Records from a data collection:
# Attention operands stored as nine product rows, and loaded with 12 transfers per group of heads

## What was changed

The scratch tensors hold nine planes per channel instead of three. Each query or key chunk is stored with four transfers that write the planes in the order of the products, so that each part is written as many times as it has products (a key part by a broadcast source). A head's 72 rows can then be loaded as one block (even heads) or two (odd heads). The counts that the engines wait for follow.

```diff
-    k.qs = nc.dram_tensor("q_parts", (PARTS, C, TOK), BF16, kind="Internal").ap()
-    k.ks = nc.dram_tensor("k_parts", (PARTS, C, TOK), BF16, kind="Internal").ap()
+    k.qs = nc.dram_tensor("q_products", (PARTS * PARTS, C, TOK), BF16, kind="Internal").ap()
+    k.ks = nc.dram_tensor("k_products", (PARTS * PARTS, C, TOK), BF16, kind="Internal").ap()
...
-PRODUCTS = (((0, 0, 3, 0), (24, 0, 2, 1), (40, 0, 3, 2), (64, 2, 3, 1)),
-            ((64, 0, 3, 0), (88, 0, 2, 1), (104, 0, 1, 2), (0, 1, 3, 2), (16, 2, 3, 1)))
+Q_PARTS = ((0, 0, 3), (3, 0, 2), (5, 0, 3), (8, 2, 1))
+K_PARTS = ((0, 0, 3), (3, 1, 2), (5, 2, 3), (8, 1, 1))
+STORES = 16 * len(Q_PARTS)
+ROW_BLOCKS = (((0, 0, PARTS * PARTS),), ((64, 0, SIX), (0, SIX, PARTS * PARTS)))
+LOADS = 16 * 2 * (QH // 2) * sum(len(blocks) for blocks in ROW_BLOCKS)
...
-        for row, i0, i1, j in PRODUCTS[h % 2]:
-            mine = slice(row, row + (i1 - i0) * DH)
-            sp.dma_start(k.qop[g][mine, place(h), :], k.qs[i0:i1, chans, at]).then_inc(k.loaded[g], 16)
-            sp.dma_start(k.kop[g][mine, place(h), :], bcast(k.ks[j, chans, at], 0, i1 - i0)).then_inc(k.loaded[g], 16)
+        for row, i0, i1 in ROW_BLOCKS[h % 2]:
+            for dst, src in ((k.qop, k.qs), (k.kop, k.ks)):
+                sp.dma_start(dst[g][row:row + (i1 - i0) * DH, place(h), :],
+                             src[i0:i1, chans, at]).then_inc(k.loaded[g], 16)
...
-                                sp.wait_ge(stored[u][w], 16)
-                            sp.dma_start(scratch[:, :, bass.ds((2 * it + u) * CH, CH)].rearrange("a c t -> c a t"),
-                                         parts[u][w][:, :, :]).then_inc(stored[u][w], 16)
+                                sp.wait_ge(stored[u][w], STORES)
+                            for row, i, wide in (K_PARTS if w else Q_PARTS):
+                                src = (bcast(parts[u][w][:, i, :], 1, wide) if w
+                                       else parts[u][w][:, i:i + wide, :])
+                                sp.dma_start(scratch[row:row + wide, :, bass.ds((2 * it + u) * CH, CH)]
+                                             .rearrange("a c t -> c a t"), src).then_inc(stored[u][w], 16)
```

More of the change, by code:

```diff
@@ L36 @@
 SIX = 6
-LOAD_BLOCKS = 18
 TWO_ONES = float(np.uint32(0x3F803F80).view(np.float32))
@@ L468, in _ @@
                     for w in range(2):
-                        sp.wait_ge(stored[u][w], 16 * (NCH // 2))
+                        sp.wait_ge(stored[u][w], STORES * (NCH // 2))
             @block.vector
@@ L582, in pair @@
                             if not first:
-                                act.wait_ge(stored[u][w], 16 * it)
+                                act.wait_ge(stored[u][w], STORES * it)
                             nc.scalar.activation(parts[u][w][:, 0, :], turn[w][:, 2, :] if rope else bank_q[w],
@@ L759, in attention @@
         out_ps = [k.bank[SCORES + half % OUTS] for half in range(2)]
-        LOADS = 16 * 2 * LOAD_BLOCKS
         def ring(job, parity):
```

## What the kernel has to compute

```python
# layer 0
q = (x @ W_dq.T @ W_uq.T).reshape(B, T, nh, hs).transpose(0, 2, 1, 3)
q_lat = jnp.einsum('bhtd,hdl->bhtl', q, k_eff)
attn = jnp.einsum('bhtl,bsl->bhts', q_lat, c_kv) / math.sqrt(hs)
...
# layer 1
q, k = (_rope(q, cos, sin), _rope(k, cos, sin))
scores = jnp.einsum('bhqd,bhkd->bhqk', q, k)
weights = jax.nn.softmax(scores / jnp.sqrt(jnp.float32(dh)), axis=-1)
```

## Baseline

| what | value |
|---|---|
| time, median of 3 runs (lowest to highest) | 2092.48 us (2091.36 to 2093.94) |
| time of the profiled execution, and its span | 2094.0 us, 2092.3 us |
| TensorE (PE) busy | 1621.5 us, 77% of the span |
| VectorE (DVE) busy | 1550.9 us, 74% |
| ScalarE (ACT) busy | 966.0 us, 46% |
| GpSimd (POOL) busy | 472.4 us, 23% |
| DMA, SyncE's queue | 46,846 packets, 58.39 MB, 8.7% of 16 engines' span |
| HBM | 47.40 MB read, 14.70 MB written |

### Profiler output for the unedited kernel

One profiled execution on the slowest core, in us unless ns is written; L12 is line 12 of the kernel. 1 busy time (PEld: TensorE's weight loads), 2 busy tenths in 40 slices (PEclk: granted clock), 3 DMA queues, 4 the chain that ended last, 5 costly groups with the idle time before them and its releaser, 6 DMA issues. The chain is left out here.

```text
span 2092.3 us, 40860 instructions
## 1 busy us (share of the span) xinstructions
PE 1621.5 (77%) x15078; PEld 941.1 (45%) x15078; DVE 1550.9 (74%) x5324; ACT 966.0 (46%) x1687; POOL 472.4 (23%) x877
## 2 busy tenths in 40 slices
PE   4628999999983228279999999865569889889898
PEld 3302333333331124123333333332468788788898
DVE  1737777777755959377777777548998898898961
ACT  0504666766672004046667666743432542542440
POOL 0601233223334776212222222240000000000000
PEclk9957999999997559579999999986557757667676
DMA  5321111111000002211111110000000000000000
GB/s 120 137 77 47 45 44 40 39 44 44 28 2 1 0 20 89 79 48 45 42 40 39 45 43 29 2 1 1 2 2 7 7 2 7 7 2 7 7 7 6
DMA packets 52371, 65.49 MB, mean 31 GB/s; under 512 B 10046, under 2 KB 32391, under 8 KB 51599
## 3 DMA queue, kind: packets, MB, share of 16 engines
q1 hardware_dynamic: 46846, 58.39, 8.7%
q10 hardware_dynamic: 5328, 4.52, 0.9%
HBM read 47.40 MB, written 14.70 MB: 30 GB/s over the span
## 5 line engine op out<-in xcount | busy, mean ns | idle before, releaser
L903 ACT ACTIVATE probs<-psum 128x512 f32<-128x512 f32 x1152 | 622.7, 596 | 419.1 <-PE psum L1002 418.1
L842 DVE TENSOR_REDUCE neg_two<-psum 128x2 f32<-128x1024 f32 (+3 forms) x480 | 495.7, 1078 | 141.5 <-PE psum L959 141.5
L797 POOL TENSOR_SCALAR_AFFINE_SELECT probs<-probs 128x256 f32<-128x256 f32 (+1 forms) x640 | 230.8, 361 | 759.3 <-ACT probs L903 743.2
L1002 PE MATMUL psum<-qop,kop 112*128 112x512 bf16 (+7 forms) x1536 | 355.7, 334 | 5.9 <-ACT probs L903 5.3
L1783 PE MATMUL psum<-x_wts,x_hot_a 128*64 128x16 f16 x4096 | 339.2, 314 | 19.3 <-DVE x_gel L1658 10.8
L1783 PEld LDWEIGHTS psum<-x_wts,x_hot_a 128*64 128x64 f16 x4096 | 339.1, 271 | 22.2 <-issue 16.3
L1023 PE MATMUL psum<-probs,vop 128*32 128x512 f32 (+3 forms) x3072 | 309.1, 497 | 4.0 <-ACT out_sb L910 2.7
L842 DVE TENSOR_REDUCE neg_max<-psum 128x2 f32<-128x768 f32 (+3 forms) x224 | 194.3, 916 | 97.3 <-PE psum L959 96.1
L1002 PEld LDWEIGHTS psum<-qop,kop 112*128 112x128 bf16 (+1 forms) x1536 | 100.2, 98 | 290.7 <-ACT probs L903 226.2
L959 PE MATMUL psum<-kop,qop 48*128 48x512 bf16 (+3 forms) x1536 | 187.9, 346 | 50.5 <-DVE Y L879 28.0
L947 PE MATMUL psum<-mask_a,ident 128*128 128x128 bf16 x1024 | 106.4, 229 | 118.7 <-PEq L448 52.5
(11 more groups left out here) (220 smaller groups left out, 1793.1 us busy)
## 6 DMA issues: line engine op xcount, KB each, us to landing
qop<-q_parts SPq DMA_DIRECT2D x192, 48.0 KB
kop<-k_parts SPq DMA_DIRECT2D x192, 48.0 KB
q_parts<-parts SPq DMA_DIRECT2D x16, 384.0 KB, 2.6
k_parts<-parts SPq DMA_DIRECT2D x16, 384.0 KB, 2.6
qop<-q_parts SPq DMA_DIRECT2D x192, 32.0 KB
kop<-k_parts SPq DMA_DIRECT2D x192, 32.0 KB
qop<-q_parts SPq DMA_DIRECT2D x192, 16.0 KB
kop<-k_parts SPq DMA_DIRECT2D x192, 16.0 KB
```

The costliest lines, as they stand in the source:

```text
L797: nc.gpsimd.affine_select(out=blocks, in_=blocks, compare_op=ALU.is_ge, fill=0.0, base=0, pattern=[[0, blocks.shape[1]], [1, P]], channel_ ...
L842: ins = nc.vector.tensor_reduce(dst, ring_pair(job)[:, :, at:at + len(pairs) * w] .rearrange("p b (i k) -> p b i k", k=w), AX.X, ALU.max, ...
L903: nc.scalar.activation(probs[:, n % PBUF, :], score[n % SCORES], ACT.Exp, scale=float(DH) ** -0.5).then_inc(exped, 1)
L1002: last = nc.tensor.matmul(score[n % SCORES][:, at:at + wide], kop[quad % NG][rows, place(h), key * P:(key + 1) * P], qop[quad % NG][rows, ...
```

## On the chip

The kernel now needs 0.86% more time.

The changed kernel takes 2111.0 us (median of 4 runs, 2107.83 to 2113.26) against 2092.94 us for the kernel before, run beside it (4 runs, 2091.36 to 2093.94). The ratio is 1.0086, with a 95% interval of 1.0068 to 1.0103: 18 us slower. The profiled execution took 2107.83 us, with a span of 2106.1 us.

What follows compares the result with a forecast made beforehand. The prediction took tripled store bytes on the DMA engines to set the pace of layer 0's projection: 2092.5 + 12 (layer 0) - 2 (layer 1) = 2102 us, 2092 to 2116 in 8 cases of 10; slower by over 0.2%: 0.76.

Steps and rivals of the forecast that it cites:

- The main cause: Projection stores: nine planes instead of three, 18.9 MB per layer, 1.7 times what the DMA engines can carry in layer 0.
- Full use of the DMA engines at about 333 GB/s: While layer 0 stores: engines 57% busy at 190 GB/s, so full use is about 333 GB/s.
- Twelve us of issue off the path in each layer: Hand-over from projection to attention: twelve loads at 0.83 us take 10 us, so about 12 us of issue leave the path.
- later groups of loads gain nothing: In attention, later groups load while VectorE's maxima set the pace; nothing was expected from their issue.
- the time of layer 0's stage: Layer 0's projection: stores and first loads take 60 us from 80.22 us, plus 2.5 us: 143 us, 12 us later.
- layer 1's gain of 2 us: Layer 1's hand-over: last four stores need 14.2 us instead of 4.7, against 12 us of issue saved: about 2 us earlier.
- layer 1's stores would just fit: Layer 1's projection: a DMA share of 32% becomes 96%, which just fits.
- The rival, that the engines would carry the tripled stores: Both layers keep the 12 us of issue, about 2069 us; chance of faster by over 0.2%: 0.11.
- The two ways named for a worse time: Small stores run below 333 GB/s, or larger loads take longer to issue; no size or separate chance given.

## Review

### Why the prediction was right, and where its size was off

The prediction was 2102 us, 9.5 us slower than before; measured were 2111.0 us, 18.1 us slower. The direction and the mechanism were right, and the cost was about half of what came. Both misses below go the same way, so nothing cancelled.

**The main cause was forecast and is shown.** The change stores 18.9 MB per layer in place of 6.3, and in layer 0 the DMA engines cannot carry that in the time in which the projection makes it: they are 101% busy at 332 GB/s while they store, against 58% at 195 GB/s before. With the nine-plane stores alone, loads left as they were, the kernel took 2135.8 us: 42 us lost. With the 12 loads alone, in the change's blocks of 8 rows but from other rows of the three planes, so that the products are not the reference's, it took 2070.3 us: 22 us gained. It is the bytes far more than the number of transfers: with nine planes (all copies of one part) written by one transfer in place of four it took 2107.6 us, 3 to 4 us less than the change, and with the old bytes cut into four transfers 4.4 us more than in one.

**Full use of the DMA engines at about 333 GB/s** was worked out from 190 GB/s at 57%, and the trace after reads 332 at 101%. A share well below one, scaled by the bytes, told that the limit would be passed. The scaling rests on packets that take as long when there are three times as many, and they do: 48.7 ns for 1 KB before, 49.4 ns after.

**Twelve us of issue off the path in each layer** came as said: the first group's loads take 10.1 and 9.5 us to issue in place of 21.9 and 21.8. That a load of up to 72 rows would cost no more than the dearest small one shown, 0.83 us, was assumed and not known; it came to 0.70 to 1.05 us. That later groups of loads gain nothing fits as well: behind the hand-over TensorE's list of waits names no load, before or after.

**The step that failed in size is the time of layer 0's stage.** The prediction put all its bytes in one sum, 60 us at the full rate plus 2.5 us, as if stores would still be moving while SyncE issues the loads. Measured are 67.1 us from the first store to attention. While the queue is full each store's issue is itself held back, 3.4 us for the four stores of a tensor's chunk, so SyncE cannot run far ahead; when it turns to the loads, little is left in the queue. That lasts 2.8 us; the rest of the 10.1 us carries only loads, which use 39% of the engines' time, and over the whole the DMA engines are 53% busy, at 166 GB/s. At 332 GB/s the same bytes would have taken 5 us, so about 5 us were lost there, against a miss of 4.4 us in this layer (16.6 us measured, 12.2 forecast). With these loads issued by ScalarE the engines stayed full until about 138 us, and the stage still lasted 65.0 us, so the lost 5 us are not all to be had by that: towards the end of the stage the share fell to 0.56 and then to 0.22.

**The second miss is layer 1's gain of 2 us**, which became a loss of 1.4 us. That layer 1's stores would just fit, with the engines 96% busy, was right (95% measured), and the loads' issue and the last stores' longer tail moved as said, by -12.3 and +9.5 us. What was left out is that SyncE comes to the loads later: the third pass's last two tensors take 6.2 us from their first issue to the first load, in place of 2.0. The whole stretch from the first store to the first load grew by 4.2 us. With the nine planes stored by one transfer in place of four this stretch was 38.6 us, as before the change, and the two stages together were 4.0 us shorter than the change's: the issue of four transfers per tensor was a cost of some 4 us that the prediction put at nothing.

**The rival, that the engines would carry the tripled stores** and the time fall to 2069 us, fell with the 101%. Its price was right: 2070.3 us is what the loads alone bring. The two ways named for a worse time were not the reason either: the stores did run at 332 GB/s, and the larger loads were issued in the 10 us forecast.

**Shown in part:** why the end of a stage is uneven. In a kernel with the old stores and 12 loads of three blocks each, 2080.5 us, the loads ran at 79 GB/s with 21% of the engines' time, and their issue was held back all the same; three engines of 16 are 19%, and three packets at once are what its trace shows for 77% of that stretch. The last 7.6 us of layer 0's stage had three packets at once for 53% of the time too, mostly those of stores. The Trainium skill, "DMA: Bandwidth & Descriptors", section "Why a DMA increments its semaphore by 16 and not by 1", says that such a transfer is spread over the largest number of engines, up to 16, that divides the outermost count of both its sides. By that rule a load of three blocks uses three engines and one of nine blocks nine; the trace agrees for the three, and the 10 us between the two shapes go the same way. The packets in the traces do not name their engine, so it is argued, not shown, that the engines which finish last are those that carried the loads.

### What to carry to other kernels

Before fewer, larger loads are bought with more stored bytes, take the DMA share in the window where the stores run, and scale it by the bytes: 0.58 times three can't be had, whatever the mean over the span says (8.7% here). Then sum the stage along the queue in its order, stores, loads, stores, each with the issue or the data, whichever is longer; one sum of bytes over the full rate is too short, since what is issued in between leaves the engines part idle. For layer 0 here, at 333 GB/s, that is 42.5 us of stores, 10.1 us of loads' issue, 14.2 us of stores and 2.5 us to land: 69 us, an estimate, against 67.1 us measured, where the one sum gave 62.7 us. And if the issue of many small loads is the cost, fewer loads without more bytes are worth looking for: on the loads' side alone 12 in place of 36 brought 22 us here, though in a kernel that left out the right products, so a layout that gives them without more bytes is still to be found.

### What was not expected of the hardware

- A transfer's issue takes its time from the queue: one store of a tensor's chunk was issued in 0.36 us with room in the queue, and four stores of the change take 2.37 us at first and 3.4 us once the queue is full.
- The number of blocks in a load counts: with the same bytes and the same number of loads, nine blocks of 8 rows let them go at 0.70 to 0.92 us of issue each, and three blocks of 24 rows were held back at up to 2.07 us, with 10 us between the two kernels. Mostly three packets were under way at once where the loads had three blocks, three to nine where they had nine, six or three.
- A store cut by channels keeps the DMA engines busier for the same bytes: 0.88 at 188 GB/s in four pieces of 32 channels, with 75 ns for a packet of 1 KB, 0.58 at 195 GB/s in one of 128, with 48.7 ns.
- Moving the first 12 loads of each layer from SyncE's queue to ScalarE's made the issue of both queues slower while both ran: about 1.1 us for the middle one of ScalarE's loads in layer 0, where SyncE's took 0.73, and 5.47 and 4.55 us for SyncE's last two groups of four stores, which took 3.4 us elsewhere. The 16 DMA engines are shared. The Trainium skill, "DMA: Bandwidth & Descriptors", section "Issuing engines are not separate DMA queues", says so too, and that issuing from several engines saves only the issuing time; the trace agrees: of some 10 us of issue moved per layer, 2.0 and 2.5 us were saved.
---
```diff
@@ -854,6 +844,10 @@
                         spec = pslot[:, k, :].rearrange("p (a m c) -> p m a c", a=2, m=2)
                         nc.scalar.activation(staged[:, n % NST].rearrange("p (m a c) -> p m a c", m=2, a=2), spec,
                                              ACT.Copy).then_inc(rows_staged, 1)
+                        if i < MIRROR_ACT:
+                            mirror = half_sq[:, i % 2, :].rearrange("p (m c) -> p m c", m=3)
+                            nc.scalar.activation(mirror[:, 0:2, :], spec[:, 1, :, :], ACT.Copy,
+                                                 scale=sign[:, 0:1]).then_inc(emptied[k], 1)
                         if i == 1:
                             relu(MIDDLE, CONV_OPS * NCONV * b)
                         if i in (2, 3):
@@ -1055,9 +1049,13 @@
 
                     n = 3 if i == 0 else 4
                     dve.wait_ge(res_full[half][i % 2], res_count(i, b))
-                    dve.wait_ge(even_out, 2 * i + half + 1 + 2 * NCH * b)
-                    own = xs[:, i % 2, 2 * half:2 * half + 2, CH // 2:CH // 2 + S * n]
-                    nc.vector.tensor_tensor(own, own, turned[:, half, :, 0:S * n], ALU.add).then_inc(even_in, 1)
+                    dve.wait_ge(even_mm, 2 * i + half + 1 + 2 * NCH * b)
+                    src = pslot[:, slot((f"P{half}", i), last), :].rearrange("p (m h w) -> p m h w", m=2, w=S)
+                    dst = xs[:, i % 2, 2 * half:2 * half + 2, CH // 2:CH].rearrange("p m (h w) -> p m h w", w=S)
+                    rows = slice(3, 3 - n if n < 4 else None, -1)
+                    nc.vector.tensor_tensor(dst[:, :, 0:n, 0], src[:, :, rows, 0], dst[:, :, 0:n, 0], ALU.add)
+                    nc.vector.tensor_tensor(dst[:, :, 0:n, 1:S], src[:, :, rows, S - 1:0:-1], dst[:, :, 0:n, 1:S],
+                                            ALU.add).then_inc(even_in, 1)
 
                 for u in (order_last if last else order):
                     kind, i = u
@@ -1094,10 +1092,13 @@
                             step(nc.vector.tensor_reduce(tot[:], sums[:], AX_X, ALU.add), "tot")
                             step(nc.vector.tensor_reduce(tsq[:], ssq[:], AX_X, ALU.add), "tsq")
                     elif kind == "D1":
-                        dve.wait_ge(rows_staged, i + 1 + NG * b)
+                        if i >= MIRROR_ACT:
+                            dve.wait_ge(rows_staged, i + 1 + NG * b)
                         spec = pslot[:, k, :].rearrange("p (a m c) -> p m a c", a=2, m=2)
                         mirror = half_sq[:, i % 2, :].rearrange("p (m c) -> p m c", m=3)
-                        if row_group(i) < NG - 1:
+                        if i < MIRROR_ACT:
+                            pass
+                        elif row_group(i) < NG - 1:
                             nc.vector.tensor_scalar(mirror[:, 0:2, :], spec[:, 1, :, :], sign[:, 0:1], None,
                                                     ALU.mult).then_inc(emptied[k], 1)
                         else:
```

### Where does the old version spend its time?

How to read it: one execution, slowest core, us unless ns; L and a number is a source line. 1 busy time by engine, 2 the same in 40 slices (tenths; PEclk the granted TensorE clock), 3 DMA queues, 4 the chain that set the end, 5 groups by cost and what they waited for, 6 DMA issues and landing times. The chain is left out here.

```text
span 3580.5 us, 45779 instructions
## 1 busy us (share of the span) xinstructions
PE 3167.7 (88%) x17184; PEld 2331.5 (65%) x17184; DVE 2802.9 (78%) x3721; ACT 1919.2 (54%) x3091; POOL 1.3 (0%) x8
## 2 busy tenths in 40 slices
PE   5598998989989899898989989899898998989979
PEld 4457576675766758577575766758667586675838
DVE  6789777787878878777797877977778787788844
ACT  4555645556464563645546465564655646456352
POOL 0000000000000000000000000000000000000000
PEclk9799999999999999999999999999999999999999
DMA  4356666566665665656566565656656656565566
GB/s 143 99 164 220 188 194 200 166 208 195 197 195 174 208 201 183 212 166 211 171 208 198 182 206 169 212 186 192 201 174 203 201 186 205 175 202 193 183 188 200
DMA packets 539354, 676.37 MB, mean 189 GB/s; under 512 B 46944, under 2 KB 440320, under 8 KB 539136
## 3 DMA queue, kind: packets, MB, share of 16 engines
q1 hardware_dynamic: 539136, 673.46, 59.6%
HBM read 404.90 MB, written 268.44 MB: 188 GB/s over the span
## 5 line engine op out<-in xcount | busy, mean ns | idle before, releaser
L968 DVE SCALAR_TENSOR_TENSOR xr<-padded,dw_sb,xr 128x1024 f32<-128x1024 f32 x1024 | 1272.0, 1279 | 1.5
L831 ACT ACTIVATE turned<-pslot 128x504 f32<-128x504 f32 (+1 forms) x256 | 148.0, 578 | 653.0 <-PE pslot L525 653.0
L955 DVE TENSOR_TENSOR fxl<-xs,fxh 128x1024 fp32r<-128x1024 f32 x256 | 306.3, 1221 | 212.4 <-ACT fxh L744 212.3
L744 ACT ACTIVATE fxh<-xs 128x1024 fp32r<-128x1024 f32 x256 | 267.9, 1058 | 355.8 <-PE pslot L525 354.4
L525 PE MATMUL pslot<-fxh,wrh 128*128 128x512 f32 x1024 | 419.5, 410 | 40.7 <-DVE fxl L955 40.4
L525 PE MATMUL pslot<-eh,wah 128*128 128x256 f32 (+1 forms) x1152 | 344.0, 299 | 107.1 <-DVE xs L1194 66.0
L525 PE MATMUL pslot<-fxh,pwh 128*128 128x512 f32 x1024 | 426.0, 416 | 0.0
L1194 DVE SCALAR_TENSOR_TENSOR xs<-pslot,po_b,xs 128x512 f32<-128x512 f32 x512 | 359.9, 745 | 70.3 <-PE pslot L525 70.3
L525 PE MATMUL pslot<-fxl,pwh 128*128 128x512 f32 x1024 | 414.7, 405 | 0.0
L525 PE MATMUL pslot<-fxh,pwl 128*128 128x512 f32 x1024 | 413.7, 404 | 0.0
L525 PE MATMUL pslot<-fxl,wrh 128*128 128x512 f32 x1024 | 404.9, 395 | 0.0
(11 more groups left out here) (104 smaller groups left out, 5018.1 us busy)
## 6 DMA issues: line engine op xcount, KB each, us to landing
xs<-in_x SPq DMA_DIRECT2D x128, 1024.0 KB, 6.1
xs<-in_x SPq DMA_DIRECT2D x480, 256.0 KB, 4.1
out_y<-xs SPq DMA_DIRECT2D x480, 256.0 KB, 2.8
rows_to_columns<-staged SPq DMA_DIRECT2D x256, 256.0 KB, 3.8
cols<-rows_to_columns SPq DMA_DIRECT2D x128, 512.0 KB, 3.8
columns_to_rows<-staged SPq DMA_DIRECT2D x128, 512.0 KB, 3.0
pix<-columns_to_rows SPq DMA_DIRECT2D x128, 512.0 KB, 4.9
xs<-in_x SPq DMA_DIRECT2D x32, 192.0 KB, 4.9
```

What needs to be done: Among the entries, find each line that includes the string "activation" and copy it.

Response for this exercise:
                             nc.scalar.activation(parts[u][w][:, 0, :], turn[w][:, 2, :] if rope else bank_q[w],
L903: nc.scalar.activation(probs[:, n % PBUF, :], score[n % SCORES], ACT.Exp, scale=float(DH) ** -0.5).then_inc(exped, 1)
                         nc.scalar.activation(staged[:, n % NST].rearrange("p (m a c) -> p m a c", m=2, a=2), spec,
+                            nc.scalar.activation(mirror[:, 0:2, :], spec[:, 1, :, :], ACT.Copy,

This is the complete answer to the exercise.